In term infants, immediately after birth the direction of PDA shunting is often bidirectional. As discussed previously, values of greater than 30% right-to-left flow throughout the cardiac cycle correlate with significantly elevated pulmonary artery pressure. By 12 hours of life the PDA is completely left-to-right in most healthy-term newborn infants.11 Assessment of the PDA shunt direction and character is helpful to the clinician caring for infants with PPHN, but once the PDA is closed, pulmonary artery pressure can no longer be estimated using these methods.

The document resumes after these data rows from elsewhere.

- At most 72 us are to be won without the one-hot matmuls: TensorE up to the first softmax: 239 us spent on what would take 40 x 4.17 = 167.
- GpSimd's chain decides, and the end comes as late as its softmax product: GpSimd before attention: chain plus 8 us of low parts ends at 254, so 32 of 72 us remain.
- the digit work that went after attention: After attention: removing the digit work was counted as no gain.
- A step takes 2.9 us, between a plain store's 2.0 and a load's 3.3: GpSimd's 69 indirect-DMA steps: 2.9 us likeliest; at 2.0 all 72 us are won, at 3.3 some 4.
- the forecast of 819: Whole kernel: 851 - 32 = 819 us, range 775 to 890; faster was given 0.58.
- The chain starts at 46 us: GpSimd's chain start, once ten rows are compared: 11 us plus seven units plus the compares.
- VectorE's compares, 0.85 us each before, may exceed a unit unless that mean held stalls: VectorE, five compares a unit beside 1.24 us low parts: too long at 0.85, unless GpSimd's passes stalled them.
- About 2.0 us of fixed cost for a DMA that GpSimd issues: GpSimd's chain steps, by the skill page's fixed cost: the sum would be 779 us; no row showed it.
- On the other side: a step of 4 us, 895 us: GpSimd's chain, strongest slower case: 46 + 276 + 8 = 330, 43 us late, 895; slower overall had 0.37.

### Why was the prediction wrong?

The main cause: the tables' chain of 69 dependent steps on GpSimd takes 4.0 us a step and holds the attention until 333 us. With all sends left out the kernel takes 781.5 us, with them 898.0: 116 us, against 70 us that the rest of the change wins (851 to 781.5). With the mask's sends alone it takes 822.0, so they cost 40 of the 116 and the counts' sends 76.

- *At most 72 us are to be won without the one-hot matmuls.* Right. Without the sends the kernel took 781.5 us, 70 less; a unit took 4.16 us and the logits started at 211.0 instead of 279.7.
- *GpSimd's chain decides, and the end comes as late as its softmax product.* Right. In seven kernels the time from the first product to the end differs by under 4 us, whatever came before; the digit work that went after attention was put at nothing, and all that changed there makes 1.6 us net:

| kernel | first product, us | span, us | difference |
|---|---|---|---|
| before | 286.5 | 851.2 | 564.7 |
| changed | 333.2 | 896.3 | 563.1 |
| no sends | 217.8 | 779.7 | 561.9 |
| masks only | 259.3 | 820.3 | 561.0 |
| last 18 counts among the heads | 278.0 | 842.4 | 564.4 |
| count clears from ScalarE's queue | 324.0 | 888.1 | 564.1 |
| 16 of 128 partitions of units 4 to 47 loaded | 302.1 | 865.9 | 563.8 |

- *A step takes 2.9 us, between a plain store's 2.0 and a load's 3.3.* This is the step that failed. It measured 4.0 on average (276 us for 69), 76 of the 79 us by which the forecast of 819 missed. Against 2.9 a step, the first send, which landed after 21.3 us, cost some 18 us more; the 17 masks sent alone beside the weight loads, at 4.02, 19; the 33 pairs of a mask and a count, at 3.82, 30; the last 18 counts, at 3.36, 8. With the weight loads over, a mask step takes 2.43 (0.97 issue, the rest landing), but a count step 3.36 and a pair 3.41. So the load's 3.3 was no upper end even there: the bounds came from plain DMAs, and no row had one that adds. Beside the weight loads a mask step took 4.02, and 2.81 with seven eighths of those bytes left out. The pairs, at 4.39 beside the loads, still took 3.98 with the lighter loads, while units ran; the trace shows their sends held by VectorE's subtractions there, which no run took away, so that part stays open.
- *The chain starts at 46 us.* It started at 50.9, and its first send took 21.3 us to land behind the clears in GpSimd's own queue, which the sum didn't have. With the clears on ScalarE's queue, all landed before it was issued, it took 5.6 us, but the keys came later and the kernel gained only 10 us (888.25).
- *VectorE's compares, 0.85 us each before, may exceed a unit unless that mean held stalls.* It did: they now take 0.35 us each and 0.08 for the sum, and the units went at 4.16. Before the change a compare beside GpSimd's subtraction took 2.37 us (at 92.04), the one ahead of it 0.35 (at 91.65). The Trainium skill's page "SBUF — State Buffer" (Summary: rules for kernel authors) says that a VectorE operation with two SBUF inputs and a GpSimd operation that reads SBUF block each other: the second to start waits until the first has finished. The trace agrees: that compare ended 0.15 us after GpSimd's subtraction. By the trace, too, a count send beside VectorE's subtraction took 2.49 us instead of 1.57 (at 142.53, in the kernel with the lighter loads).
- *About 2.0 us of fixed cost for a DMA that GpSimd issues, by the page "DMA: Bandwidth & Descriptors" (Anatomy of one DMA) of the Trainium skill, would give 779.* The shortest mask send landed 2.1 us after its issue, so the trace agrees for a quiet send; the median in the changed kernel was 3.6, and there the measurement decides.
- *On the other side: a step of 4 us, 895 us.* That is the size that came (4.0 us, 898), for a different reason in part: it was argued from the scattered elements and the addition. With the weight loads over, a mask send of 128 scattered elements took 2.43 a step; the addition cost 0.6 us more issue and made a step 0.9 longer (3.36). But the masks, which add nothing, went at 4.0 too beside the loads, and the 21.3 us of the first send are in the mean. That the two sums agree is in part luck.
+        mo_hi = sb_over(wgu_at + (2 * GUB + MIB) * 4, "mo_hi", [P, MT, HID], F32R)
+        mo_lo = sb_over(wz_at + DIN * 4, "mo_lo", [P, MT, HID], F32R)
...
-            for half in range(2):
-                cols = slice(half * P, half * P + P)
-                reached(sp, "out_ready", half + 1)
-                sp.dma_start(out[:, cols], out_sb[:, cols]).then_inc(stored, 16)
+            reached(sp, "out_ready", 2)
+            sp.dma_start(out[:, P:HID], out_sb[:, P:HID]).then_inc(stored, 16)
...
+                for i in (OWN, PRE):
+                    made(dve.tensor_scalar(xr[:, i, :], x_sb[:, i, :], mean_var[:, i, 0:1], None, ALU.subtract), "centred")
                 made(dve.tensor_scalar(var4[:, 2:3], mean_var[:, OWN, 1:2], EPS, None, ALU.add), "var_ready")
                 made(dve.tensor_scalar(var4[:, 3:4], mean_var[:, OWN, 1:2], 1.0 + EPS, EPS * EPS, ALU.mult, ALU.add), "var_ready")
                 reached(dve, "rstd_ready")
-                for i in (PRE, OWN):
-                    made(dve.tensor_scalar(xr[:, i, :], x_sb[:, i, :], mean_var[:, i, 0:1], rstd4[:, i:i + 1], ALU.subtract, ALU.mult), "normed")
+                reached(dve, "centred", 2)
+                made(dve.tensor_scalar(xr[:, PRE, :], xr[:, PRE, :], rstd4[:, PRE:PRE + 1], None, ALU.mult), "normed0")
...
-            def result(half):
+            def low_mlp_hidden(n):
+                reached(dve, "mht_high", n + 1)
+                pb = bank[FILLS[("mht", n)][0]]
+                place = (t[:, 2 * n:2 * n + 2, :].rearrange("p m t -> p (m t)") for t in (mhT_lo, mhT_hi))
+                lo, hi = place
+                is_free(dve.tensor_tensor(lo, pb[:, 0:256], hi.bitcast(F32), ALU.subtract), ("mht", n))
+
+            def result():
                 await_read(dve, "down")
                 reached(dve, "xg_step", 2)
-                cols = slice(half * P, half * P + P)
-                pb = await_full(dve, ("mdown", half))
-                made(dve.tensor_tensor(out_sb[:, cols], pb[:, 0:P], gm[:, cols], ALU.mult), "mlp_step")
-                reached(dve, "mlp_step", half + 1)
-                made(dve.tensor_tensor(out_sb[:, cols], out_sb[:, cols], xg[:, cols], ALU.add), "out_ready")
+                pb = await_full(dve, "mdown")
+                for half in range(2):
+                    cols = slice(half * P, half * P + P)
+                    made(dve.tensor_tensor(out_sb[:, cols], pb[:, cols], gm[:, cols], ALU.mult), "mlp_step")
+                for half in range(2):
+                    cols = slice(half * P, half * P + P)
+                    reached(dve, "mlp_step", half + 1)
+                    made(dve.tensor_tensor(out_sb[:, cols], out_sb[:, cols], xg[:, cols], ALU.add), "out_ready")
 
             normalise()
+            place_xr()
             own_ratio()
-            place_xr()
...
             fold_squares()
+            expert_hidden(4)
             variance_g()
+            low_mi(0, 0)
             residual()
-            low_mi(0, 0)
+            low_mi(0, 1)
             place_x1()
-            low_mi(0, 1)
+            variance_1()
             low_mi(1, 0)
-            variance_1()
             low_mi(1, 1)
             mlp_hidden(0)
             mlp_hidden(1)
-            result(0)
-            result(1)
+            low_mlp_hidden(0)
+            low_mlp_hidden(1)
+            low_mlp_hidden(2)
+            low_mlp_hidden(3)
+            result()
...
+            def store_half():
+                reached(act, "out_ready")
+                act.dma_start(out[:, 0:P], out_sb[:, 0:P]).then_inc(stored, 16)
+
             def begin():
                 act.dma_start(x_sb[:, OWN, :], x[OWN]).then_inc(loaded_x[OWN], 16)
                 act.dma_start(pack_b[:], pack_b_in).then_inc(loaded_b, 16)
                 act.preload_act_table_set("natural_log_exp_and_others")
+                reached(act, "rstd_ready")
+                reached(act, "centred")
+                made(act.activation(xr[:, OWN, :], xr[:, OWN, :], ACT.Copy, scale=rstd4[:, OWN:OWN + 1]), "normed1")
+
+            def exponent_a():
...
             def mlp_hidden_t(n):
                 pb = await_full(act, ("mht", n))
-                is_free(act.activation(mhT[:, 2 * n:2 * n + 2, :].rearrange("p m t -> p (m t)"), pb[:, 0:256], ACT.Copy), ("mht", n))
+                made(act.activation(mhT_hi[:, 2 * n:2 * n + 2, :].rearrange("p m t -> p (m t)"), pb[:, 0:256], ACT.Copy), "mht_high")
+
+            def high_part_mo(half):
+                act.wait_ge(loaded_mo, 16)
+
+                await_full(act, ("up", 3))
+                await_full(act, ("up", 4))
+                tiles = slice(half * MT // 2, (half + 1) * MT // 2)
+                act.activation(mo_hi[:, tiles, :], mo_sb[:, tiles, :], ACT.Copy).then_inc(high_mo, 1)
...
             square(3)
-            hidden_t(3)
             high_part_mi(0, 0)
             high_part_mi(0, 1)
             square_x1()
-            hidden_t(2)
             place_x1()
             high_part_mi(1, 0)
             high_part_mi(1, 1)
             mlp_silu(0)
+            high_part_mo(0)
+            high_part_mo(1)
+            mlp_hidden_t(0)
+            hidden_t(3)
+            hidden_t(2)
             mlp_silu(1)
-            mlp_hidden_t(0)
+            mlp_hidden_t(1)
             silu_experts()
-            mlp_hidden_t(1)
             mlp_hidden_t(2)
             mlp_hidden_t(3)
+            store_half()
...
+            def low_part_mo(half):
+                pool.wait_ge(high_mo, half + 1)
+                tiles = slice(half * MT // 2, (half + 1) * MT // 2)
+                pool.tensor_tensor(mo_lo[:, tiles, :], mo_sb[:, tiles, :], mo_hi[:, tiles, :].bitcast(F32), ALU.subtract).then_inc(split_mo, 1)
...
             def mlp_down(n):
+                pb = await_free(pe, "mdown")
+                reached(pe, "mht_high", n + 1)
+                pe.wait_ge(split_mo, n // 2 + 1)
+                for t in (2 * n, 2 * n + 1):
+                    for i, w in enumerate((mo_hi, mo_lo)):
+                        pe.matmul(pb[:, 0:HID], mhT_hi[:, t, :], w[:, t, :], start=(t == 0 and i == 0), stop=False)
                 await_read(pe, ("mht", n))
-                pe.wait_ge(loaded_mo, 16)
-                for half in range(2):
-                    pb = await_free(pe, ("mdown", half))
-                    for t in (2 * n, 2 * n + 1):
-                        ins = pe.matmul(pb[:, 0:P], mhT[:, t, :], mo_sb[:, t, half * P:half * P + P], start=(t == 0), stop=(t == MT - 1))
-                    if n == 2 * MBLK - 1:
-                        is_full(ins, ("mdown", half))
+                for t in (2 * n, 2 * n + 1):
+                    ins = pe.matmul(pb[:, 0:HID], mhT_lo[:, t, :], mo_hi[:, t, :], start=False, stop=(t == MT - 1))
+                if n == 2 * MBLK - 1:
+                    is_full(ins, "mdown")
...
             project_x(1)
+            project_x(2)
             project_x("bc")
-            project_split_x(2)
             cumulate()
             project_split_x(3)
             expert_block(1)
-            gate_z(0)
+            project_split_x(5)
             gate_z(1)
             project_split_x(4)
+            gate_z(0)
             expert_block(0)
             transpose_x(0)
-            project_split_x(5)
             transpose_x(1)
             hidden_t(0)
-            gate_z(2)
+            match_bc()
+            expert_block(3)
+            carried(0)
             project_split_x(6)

The clinician should also evaluate the patent foramen ovale (PFO) flow in the assessment of pulmonary hypertension. The best images of the atrial septum can be obtained from the subcostal coronal posterior view with the probe angled slightly posteriorly and superiorly (Chapter 3). Figure and Video 12-11 shows an example of the atrial septum imaged from this window. In this example, the septum is bulging toward the right. Once a good 2D image is obtained, color Doppler should be used to identify flow across the septum. Figure and Video 12-12 shows the color Doppler imaging of this atrial septum. Note that the flow is left-to-right and higher velocity. However, when imaging the atrial septum, the clinician should keep the Doppler scale low enough to identify low-velocity flow. An atrial shunt from the same baby with the scale set lower is shown in Figure and Video 12-13. A pulsed wave Doppler signal at the foramen should also be obtained to best identify the direction of flow. An example of the pulsed wave Doppler signal from the same study is shown in Figure 12-14. The flow through the PFO is frequently bidirectional though predominantly left-to-right in the first 24 hours of life in most term and preterm newborn infants.12,13 However, term infants with pulmonary hypertension have a longer right-to-left component of the shunt throughout the cardiac cycle. Additionally, the bidirectional shunting at the PFO can last for several days in infants with PPHN, even after the PDA closes.12 Changes in direction of flow of both the PDA and PFO can be a useful guide in monitoring a baby’s progress throughout the course of PPHN.